Even though nobody knows better how to put a positive spin on failure, not even auto manufacturers can blag their way around self-inflicted hubris. The Edsel wasn’t just a car.
It was a whole new division within the Ford Motor Company, created to compete with General Motors’ Oldsmobile. Planned in the mid-1950s’ flash flood of optimistic Consumerism, it was developed behind a screen of blinkered hype. Its details were so secret not even official Edsel dealers were allowed to see it in advance; but the pre-launch marketing blitz promised something revolutionary that Ford just could not deliver.

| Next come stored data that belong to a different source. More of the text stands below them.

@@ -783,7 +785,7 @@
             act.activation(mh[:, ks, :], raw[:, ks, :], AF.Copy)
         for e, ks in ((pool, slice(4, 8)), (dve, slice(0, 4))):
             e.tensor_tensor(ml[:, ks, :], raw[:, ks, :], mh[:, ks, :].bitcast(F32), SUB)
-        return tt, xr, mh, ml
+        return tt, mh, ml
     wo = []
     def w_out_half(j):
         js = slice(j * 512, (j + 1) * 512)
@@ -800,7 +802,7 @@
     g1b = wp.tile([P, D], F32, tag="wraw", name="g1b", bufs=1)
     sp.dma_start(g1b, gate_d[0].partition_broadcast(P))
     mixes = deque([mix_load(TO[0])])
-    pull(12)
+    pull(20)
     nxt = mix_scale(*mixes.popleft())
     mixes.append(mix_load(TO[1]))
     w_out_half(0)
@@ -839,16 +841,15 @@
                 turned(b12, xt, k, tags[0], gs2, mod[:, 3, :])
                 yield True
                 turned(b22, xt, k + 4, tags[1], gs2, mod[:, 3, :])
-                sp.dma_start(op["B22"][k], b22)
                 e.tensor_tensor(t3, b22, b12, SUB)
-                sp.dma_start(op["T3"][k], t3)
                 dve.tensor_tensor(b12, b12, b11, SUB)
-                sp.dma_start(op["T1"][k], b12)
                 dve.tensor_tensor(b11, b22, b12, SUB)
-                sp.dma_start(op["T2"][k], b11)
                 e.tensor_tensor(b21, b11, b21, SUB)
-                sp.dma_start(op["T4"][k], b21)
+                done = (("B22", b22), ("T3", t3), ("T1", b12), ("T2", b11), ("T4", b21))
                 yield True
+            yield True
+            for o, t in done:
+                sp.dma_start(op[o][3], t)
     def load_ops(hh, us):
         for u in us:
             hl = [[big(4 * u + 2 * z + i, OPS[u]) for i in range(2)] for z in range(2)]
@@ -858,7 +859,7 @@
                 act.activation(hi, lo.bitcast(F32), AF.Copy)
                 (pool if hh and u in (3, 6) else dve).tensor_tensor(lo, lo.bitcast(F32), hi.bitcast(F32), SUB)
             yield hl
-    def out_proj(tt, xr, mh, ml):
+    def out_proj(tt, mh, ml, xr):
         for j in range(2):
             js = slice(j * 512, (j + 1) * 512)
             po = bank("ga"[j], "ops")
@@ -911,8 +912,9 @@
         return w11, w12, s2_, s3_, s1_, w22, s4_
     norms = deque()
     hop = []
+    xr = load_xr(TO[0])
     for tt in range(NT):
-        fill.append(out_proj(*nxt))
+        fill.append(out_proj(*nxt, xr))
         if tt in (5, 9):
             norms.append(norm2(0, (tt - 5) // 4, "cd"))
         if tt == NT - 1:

Bad timing (the USA was entering recession and had no need at all for another set of expensive gas-guzzlers), bad marketing, bad design and bad workmanship invited what business academics call ‘consumer blowback’. The public had been teased into expecting nothing less than a ‘plutonium-powered, pancake-making supercar’. What they got looked like an overpriced, regular Ford Mercury with a front, “horsecollar” grille described by Time magazine as looking ‘like a midwife’s view of labor and delivery’ – and by the motoring press with far greater ribaldry and vulgarity.
Disappointment mushroomed in direct proportion to public anticipation. Post-launch incompetence compounded the fiasco. In the rush to meet launch deadlines, cars were shipped incompletely or wrongly assembled – and with no customer loyalty to fall back on, the brand was born into its own death spiral of recrimination and closed dealerships. Edsel survived just 26 months, and cost the Ford Motor Company $350 million.
More than half a century later, retro-chic appeal has muted the original knee-jerk response to the Edsel name. In 1958, Vice President Richard Nixon rode a convertible Edsel through Lima, Peru: when his motorcade was pelted with eggs, the unlovely man could smirk they were throwing eggs at the car, not me’. Yes, that bad.
When was the Edsel launched: 1958
Where was the Edsel launched: USA
Edsel launch event toll: Edsel Ford’s blameless good name
You should know: The Edsel was intended to honor Henry Ford’s second son. Edsel Ford had been the much loved and appreciated Ford company president up to his death, aged 49, in 1943. He shared his name with thousands of other American boys and men – but following the Edsel disaster, the name has all but vanished from US culture. It’s still considered a laughable synonym for failure.